[[ Records open ]]
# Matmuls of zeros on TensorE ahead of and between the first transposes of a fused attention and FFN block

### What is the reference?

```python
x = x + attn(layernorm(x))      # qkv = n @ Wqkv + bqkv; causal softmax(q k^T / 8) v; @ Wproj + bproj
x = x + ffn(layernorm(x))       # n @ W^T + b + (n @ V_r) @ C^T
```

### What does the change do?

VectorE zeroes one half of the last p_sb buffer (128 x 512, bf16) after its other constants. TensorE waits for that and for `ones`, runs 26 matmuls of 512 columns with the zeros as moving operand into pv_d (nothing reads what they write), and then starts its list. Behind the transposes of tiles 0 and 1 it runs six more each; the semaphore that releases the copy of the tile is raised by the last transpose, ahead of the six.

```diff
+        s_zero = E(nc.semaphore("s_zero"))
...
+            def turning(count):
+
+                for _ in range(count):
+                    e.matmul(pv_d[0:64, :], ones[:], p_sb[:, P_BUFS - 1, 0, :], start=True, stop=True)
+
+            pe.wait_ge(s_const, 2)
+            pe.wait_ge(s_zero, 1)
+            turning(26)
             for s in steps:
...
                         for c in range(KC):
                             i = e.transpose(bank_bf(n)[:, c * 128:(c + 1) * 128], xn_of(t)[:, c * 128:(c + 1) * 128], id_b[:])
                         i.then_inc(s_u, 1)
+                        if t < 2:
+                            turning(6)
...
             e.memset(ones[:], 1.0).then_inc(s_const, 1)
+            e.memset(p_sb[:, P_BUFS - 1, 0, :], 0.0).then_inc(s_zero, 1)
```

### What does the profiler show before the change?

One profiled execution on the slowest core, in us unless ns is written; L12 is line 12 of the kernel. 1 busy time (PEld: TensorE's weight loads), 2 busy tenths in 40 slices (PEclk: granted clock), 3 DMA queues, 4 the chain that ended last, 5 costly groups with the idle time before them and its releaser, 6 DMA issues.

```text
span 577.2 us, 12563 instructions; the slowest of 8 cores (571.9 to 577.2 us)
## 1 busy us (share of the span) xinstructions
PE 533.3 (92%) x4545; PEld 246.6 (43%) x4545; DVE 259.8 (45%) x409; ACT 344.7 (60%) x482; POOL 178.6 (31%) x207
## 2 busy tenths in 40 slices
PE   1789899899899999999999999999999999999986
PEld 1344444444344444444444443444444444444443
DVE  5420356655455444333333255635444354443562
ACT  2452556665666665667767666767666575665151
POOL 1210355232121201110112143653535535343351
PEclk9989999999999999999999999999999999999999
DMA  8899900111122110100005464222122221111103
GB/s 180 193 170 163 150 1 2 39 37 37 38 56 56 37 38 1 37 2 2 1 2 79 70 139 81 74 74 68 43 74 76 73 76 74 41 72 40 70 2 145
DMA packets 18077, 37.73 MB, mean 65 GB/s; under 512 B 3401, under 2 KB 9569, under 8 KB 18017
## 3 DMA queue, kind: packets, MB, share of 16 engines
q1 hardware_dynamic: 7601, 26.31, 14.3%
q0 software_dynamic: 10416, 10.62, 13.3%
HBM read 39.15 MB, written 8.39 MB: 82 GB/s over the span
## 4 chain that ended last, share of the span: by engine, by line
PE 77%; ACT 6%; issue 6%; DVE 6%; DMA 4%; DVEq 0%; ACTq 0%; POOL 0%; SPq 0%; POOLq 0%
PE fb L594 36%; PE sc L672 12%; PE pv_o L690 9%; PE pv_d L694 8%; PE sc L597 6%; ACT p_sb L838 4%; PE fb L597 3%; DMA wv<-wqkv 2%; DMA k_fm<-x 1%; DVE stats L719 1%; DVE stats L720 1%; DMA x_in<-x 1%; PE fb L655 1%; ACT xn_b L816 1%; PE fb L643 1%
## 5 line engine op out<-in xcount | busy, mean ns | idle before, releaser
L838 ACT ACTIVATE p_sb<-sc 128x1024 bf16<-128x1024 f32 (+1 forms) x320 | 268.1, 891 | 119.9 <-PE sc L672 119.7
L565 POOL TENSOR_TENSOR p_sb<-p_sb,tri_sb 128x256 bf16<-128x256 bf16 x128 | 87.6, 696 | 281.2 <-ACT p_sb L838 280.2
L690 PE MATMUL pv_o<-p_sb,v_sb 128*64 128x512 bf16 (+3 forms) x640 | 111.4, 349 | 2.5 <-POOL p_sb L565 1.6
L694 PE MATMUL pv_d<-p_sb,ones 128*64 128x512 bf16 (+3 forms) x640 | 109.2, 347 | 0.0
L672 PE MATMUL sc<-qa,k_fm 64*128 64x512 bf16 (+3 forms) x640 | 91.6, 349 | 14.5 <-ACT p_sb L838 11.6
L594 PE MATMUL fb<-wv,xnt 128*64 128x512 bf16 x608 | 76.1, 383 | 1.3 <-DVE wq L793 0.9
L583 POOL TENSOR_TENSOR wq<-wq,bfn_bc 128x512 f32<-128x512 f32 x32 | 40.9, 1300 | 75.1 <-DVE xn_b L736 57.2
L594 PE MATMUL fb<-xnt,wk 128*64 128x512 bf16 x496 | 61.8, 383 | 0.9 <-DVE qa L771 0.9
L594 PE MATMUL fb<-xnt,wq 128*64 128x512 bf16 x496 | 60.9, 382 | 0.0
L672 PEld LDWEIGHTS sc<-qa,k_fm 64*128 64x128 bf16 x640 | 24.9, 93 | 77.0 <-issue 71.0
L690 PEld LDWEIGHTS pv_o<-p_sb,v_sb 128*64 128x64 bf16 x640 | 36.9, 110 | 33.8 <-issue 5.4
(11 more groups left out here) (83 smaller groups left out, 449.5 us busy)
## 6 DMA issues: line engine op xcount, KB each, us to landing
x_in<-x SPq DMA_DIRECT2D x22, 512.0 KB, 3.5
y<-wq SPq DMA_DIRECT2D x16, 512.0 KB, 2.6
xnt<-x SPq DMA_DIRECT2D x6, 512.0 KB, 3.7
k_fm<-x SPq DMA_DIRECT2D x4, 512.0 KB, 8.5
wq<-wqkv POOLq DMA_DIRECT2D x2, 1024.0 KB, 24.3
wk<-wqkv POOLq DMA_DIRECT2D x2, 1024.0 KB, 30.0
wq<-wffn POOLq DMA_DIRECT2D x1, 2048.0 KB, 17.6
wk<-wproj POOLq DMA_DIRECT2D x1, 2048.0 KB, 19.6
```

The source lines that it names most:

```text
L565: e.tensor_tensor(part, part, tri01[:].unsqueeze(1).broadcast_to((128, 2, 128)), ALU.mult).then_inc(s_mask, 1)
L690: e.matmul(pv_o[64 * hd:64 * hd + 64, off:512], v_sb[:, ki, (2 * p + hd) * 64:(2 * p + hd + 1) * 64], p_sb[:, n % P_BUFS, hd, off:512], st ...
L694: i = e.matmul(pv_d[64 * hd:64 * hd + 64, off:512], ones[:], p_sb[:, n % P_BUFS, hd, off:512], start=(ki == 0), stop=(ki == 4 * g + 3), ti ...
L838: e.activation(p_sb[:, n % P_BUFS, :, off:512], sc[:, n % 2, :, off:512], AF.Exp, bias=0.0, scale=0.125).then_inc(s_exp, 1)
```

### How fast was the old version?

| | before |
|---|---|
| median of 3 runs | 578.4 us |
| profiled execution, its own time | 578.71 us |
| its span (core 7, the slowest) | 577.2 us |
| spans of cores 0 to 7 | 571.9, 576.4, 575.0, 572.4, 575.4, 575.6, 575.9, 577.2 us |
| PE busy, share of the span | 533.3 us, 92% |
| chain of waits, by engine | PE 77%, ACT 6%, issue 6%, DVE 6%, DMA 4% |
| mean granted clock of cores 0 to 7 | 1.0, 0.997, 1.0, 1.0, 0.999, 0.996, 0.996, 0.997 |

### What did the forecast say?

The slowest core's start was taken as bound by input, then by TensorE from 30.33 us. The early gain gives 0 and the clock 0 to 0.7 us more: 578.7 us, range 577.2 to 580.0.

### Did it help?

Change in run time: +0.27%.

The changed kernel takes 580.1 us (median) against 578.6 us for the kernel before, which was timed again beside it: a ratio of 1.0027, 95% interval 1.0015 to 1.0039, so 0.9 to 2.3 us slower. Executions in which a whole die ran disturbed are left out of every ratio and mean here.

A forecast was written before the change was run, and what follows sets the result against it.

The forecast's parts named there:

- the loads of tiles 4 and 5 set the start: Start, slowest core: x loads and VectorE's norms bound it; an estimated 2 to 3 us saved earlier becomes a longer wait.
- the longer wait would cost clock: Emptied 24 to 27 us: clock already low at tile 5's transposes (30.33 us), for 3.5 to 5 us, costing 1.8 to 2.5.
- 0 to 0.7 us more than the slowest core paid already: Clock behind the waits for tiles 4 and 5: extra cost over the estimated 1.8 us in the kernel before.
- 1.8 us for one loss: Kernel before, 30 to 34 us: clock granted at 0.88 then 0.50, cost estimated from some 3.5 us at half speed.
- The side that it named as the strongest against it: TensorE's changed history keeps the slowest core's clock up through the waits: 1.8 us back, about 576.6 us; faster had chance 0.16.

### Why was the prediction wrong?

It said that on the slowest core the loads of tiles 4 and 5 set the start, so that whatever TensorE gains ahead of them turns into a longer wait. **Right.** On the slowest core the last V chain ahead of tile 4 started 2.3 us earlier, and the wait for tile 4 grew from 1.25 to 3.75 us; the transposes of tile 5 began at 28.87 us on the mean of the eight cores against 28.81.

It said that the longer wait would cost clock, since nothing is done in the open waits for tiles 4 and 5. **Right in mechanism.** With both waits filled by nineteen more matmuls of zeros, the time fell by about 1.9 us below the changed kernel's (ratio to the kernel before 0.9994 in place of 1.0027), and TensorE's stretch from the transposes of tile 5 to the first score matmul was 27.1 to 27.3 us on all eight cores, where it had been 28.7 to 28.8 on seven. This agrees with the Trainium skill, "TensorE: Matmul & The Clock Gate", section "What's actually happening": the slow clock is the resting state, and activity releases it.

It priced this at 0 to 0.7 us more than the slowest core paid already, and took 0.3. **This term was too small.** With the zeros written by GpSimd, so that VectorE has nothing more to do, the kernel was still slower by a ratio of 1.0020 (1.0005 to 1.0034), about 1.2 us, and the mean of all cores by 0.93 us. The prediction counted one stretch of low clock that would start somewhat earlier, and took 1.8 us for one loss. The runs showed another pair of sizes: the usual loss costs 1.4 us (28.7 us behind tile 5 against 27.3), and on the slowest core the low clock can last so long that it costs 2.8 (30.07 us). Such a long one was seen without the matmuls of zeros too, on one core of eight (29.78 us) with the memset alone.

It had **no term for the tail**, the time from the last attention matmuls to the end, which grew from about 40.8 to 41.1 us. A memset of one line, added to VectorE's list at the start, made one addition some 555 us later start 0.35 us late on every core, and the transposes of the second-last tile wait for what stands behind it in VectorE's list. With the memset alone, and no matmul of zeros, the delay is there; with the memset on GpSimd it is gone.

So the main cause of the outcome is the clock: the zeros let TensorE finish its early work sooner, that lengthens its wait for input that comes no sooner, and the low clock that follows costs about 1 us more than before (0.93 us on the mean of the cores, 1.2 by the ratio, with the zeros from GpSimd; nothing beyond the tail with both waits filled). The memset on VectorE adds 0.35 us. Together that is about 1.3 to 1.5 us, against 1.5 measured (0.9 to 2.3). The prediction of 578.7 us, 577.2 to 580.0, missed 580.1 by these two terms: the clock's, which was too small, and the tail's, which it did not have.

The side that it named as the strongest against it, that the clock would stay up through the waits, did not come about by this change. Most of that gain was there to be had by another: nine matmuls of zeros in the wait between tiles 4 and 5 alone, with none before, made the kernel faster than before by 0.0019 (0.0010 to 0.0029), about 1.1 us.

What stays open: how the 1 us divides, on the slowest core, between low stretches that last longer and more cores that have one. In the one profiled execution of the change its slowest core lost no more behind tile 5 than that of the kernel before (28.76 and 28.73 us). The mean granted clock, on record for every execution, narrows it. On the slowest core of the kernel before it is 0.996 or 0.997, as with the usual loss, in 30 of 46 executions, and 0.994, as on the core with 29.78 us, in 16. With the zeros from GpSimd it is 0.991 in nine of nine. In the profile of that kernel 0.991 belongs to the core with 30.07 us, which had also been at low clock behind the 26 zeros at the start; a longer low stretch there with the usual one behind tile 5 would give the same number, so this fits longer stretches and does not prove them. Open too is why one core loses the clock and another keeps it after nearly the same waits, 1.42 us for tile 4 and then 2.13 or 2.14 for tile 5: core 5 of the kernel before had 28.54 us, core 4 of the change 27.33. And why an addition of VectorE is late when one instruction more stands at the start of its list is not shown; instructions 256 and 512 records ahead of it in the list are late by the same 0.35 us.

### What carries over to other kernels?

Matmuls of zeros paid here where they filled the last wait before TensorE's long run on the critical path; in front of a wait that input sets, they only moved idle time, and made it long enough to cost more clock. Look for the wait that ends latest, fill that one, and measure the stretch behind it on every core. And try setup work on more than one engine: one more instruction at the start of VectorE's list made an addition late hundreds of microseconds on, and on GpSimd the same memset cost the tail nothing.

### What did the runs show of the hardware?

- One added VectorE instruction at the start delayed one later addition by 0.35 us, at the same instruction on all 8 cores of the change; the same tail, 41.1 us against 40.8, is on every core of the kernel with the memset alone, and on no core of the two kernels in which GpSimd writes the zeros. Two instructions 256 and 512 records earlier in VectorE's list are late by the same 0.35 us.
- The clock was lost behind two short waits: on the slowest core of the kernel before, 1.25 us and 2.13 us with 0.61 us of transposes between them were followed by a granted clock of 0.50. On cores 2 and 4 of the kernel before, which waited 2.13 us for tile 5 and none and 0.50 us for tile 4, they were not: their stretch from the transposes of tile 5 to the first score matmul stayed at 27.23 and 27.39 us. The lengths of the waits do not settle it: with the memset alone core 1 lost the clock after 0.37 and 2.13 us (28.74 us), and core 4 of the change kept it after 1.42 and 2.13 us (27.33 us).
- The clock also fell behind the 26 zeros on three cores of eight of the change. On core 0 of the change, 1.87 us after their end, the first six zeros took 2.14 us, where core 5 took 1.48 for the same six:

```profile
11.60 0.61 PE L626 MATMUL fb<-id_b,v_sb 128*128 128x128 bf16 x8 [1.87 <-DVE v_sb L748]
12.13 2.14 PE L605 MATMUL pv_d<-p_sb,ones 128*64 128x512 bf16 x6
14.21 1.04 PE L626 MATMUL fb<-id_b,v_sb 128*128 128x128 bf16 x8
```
[[ Records closed ]]
About this exercise: After locating the line with "- The side that" in the material above, return it and each line after it exactly, ending at the line with "It said that on".

Answer to this task:
- The side that it named as the strongest against it: TensorE's changed history keeps the slowest core's clock up through the waits: 1.8 us back, about 576.6 us; faster had chance 0.16.

### Why was the prediction wrong?

It said that on the slowest core the loads of tiles 4 and 5 set the start, so that whatever TensorE gains ahead of them turns into a longer wait. **Right.** On the slowest core the last V chain ahead of tile 4 started 2.3 us earlier, and the wait for tile 4 grew from 1.25 to 3.75 us; the transposes of tile 5 began at 28.87 us on the mean of the eight cores against 28.81.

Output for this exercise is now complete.